(Data entries)
- Opening Delimiter -

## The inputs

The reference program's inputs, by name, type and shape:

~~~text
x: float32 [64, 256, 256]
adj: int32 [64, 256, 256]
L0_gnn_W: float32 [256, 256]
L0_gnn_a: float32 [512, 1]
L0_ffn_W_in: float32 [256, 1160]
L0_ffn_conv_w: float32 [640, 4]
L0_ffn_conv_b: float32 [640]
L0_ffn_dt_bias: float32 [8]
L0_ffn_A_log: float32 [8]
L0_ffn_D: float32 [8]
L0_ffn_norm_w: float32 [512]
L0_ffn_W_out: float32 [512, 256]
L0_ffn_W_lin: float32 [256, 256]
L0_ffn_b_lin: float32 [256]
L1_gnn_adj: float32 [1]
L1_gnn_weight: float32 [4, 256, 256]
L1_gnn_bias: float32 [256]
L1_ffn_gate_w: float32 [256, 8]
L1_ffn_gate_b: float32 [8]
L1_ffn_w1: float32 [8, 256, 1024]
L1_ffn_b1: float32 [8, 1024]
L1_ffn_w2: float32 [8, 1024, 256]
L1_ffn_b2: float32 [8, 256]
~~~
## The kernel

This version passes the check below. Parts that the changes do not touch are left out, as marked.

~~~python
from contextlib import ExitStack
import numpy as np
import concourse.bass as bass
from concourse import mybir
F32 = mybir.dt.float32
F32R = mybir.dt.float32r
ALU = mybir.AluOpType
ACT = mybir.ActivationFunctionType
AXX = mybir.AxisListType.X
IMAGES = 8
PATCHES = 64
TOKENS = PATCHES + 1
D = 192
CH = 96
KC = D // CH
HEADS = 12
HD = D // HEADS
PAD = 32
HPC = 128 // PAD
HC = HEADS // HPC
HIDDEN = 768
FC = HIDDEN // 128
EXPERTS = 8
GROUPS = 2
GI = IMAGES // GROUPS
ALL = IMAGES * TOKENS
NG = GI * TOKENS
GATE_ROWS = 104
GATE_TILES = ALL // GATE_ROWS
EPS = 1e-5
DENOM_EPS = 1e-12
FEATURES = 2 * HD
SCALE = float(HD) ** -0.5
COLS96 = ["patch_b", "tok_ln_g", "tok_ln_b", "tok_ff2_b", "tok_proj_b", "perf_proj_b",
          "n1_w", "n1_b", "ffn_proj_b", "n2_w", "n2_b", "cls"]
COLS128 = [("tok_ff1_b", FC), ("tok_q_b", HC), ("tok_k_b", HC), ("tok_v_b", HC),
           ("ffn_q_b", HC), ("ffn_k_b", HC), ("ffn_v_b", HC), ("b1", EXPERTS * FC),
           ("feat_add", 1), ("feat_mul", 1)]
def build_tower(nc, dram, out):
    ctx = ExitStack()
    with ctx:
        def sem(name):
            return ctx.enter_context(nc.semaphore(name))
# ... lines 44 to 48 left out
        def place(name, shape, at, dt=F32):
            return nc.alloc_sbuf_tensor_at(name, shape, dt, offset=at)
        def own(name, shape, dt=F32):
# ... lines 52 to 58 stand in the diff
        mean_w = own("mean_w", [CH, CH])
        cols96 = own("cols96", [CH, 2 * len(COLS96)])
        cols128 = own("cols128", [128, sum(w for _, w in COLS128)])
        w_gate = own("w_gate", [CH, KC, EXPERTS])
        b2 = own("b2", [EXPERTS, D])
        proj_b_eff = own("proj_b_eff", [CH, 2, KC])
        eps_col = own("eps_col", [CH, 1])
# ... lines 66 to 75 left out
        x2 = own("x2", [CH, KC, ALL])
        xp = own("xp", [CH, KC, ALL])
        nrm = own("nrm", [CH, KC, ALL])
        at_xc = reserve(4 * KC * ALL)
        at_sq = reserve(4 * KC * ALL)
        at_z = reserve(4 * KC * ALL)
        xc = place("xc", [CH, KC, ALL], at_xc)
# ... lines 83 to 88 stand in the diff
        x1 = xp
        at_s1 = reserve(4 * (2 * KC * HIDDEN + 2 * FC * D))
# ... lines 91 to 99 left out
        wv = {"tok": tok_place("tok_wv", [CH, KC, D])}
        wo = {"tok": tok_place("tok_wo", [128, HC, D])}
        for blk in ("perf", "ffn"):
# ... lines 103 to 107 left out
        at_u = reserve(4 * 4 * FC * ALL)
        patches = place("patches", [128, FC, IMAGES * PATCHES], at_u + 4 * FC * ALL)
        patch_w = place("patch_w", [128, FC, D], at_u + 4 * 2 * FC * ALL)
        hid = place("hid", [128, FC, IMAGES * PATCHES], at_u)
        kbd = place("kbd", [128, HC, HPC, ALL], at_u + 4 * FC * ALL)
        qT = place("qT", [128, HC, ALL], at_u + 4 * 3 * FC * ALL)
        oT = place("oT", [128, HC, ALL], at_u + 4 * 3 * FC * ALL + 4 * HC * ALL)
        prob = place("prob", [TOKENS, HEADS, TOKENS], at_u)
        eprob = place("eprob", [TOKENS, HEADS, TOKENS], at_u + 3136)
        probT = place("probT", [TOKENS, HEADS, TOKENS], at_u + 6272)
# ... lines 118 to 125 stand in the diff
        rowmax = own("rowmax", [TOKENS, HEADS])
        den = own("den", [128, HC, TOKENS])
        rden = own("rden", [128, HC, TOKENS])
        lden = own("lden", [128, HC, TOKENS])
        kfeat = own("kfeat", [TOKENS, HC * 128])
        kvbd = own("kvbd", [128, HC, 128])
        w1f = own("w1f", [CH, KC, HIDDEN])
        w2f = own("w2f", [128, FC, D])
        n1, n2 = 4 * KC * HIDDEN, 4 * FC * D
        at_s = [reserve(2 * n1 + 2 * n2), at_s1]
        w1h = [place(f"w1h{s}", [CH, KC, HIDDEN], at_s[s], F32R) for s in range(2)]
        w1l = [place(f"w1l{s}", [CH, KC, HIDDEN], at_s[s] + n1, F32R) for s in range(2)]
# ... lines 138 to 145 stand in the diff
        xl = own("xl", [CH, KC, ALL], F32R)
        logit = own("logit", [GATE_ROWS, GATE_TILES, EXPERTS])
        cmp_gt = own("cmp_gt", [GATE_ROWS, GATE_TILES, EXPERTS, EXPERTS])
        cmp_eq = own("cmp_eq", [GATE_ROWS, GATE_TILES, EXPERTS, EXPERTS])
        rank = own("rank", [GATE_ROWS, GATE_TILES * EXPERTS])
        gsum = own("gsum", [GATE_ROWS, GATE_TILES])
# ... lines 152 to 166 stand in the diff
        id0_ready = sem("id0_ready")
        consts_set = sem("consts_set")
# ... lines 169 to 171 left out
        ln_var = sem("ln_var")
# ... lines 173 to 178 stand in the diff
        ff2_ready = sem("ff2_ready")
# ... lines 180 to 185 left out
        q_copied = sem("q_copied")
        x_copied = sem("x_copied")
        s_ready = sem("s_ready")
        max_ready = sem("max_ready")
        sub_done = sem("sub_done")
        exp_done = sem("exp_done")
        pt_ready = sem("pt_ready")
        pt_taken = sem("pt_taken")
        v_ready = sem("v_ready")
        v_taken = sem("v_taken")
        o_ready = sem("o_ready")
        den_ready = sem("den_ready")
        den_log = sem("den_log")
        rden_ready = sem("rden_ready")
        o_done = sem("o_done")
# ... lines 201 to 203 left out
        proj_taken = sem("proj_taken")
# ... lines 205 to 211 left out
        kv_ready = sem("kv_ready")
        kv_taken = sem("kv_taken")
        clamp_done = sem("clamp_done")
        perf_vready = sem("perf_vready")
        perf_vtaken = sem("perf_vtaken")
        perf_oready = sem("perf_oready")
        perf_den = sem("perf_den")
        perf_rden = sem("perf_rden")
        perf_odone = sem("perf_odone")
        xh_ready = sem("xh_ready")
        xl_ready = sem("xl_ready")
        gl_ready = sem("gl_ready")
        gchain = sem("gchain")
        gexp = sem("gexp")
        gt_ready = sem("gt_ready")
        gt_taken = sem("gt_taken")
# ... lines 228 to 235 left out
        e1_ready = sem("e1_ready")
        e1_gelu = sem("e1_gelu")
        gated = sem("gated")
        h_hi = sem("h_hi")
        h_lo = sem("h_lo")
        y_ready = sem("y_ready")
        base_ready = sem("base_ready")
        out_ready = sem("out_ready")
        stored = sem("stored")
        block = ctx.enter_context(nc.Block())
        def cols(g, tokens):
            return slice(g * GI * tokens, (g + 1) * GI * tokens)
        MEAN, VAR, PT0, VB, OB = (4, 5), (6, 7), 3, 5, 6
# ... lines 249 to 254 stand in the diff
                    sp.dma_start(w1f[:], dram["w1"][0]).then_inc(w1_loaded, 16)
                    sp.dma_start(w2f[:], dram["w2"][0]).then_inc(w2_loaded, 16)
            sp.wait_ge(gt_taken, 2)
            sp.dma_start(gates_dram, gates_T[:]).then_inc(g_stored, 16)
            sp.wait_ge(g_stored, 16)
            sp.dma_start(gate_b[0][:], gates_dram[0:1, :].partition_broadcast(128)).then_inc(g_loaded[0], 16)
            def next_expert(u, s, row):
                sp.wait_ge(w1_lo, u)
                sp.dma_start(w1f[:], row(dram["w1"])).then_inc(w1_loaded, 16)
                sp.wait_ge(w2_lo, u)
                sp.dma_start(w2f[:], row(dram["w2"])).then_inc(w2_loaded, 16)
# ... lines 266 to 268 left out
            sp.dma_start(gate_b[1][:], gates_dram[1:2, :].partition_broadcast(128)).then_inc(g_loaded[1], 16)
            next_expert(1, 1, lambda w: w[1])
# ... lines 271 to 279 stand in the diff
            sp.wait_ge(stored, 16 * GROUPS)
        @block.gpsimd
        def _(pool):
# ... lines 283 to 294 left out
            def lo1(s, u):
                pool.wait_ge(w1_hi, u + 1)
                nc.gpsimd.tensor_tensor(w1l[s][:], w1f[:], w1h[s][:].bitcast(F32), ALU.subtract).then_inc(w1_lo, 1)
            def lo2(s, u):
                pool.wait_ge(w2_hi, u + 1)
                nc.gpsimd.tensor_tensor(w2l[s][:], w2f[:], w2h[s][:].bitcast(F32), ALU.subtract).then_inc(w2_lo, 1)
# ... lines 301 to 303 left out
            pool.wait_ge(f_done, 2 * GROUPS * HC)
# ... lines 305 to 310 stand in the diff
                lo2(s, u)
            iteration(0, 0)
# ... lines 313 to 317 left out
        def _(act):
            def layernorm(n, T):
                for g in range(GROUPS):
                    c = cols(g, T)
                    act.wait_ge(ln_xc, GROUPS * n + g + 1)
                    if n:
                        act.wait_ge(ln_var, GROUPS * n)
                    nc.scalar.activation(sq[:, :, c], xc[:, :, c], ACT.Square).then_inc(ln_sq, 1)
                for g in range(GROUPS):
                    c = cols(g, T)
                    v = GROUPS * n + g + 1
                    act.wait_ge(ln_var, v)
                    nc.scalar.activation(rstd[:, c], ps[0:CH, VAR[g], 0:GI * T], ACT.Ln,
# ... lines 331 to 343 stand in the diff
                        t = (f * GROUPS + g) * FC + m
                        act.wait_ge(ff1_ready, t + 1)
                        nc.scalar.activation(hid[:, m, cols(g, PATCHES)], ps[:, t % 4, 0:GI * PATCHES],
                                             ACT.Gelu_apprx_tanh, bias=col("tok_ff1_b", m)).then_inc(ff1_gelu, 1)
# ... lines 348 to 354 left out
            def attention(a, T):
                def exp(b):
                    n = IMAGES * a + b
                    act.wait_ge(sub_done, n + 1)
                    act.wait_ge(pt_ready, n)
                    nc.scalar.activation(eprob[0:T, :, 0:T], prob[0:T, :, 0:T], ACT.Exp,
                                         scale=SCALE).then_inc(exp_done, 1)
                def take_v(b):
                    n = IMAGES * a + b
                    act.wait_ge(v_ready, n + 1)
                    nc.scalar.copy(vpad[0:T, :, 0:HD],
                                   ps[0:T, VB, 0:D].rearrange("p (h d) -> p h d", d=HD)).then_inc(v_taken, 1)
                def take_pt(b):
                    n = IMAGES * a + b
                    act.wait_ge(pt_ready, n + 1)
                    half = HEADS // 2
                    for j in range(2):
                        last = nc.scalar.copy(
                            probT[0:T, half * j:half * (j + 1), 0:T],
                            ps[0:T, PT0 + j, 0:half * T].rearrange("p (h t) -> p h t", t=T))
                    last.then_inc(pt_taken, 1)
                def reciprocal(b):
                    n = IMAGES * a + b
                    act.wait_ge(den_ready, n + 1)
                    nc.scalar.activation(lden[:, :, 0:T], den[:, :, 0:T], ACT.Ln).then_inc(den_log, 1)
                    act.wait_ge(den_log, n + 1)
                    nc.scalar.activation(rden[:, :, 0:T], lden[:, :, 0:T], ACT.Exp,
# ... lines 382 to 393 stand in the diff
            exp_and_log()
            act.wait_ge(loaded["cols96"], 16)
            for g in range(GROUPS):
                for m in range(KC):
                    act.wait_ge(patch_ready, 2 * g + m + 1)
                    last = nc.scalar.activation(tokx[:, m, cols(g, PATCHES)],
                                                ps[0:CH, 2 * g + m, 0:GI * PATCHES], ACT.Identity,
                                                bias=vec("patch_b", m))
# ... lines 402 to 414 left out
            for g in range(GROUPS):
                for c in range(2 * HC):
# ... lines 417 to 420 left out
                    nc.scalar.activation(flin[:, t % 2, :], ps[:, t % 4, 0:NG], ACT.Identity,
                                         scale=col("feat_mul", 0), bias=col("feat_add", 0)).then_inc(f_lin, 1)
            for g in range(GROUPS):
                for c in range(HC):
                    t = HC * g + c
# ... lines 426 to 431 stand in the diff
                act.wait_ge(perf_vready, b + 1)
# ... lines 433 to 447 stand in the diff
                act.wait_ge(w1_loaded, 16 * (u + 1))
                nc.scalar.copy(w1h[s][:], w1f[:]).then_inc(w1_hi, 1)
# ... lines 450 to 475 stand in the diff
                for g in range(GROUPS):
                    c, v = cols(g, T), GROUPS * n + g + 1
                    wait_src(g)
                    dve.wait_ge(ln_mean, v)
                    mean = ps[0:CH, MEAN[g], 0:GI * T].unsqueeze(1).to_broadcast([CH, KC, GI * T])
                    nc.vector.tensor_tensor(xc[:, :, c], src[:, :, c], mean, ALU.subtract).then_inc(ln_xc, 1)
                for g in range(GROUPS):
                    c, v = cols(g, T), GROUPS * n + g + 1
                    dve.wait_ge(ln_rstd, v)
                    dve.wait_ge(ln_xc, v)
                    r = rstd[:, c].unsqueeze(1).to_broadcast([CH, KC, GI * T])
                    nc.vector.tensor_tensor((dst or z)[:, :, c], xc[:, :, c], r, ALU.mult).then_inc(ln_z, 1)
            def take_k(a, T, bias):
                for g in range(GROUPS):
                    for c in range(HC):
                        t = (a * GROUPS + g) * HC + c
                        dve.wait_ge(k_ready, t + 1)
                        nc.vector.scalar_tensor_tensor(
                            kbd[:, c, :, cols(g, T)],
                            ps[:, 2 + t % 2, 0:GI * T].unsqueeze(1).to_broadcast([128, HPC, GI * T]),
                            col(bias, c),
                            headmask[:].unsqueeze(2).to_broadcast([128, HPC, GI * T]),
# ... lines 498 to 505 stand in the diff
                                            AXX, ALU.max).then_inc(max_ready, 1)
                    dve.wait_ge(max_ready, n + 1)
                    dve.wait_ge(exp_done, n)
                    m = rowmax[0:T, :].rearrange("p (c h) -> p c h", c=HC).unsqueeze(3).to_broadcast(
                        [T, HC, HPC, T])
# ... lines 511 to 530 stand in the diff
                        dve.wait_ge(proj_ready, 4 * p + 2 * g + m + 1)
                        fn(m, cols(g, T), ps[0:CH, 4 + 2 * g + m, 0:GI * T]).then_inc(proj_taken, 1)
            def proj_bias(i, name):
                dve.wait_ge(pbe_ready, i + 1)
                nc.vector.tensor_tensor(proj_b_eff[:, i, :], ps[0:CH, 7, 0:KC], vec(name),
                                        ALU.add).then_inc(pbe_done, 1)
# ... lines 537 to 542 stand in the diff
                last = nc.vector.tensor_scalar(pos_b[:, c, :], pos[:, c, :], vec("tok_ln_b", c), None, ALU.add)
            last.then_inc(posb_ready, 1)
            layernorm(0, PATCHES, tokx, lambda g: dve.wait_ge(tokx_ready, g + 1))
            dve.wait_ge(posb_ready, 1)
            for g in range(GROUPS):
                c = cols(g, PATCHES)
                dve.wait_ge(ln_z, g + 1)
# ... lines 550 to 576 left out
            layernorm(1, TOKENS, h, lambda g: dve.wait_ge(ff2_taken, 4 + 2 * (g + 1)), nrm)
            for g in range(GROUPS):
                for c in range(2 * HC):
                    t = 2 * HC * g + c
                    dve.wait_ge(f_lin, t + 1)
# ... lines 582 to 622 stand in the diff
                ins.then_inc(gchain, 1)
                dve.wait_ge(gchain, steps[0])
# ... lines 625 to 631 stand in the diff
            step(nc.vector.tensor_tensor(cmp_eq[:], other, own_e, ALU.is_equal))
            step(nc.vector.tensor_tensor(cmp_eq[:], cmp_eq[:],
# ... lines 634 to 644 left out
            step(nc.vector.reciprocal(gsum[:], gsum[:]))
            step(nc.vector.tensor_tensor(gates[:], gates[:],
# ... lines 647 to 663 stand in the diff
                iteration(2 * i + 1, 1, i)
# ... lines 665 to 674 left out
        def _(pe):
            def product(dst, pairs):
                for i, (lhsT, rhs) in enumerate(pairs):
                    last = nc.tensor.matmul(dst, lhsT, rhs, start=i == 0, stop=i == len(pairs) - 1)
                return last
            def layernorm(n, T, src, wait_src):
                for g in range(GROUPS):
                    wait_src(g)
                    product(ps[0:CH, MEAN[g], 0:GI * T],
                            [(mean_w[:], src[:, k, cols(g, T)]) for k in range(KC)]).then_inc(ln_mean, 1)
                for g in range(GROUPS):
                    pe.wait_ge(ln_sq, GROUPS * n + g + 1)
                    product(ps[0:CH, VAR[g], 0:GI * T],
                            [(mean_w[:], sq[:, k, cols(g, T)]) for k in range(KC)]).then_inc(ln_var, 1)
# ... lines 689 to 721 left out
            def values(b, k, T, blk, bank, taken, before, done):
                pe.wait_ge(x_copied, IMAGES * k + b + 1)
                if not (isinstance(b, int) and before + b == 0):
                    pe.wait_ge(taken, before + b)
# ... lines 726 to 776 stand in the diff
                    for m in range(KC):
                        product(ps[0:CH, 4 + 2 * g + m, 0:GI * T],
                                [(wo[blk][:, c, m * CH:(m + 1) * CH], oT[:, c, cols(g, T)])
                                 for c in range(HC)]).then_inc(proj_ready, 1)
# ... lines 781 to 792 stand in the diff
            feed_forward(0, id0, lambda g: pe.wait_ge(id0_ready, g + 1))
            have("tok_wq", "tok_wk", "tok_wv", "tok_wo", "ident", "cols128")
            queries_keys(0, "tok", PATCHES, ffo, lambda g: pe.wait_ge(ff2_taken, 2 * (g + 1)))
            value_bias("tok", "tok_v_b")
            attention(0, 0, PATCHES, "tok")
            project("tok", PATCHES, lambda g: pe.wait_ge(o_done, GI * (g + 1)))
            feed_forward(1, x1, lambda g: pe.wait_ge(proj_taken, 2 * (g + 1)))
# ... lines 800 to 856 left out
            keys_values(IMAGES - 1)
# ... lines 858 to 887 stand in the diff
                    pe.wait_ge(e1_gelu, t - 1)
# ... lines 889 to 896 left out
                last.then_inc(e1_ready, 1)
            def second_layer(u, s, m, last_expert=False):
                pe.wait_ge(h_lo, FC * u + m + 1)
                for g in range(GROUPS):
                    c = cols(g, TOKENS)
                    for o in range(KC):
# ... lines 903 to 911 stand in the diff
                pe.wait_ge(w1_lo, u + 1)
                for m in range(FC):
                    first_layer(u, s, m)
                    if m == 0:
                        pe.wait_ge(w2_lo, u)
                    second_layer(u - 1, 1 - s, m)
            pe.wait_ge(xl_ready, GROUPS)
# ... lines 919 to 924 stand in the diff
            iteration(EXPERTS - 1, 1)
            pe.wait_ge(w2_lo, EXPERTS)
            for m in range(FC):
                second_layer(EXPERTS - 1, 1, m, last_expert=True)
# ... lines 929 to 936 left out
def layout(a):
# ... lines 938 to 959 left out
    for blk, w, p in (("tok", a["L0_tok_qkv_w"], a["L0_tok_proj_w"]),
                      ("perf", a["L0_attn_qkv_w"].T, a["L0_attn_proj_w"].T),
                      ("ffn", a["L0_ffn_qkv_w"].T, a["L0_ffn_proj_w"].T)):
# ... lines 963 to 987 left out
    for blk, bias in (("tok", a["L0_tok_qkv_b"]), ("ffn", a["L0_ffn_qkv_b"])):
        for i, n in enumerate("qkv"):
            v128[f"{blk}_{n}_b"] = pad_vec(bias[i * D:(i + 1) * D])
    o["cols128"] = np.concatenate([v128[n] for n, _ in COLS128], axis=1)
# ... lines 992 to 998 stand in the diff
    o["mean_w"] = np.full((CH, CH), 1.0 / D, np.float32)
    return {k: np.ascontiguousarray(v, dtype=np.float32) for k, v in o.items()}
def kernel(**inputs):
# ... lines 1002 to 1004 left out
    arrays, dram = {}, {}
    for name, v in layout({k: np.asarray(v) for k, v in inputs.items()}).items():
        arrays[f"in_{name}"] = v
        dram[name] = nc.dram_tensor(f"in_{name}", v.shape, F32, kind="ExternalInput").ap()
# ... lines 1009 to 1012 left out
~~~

- Closing Delimiter -
- Opening Delimiter -

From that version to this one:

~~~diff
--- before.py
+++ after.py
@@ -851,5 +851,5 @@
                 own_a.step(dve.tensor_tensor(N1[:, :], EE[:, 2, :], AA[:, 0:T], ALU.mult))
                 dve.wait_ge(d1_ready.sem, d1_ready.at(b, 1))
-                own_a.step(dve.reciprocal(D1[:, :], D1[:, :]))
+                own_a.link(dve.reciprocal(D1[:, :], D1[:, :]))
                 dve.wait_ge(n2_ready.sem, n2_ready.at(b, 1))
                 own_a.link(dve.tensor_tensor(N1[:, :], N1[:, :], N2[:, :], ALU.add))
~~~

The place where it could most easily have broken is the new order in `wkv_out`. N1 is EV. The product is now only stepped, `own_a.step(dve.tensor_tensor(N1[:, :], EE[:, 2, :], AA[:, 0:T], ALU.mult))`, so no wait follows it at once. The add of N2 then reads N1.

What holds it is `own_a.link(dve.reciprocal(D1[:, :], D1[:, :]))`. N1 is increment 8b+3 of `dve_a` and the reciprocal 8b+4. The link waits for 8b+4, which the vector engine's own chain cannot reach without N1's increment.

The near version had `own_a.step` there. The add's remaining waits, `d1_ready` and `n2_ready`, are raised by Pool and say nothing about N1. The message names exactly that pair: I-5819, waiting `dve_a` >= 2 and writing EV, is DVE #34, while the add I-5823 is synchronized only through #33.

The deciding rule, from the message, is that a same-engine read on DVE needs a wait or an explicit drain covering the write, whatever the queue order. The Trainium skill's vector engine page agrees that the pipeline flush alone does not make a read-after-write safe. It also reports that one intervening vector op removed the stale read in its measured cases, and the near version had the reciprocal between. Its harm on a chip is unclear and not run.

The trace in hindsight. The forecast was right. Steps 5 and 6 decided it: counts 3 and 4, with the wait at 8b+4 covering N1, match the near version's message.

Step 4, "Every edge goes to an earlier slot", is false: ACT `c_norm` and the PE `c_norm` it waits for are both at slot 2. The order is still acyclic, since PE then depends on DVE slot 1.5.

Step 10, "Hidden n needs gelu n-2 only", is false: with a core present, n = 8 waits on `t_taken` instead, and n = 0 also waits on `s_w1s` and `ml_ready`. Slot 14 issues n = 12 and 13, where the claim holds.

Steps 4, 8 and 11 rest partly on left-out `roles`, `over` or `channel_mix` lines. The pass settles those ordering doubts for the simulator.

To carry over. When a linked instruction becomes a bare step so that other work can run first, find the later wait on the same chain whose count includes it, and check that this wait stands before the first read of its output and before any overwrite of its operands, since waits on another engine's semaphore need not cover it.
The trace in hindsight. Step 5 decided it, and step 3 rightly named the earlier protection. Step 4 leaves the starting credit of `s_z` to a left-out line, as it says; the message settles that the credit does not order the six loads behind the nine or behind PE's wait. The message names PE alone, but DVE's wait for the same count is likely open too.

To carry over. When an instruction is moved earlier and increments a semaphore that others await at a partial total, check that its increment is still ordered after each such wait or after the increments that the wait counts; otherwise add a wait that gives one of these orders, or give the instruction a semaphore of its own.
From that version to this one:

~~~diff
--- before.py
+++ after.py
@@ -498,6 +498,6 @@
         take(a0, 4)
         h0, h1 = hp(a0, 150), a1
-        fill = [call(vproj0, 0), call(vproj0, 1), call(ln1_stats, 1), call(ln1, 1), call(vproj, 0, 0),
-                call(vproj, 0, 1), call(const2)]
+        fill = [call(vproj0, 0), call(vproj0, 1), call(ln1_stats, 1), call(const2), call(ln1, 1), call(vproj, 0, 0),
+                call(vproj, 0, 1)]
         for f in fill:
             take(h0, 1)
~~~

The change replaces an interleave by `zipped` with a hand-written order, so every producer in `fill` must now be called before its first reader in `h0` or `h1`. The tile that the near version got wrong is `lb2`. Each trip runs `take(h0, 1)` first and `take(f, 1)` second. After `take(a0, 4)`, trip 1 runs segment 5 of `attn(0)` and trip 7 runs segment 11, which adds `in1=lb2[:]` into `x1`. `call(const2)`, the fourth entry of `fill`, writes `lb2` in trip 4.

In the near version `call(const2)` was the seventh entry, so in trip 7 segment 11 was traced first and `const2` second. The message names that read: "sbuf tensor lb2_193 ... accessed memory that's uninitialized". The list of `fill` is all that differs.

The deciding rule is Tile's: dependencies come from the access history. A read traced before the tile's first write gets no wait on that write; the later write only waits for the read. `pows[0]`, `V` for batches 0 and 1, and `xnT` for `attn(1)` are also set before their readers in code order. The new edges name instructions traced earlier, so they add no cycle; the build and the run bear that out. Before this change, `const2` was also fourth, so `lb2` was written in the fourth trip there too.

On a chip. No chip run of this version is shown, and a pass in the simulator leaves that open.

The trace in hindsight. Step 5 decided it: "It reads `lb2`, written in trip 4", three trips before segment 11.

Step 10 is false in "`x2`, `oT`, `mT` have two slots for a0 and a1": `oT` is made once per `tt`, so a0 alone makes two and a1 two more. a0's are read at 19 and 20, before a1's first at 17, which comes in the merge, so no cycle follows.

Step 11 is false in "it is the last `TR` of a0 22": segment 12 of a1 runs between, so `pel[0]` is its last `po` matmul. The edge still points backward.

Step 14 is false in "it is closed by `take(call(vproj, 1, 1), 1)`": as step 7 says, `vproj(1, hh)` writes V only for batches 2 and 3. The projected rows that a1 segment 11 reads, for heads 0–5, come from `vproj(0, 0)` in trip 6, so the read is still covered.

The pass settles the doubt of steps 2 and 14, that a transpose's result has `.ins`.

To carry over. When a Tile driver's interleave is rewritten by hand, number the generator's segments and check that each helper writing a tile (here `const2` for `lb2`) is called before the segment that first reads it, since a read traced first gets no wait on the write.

- Closing Delimiter -

== Activity ==
Give back the records above exactly, limited to the lines between the one holding "[T, HC, HPC, T])" and the one holding "# ... lines 550 to 576 left out", inclusive.

== Finished task ==
                        [T, HC, HPC, T])
# ... lines 511 to 530 stand in the diff
                        dve.wait_ge(proj_ready, 4 * p + 2 * g + m + 1)
                        fn(m, cols(g, T), ps[0:CH, 4 + 2 * g + m, 0:GI * T]).then_inc(proj_taken, 1)
            def proj_bias(i, name):
                dve.wait_ge(pbe_ready, i + 1)
                nc.vector.tensor_tensor(proj_b_eff[:, i, :], ps[0:CH, 7, 0:KC], vec(name),
                                        ALU.add).then_inc(pbe_done, 1)
# ... lines 537 to 542 stand in the diff
                last = nc.vector.tensor_scalar(pos_b[:, c, :], pos[:, c, :], vec("tok_ln_b", c), None, ALU.add)
            last.then_inc(posb_ready, 1)
            layernorm(0, PATCHES, tokx, lambda g: dve.wait_ge(tokx_ready, g + 1))
            dve.wait_ge(posb_ready, 1)
            for g in range(GROUPS):
                c = cols(g, PATCHES)
                dve.wait_ge(ln_z, g + 1)
# ... lines 550 to 576 left out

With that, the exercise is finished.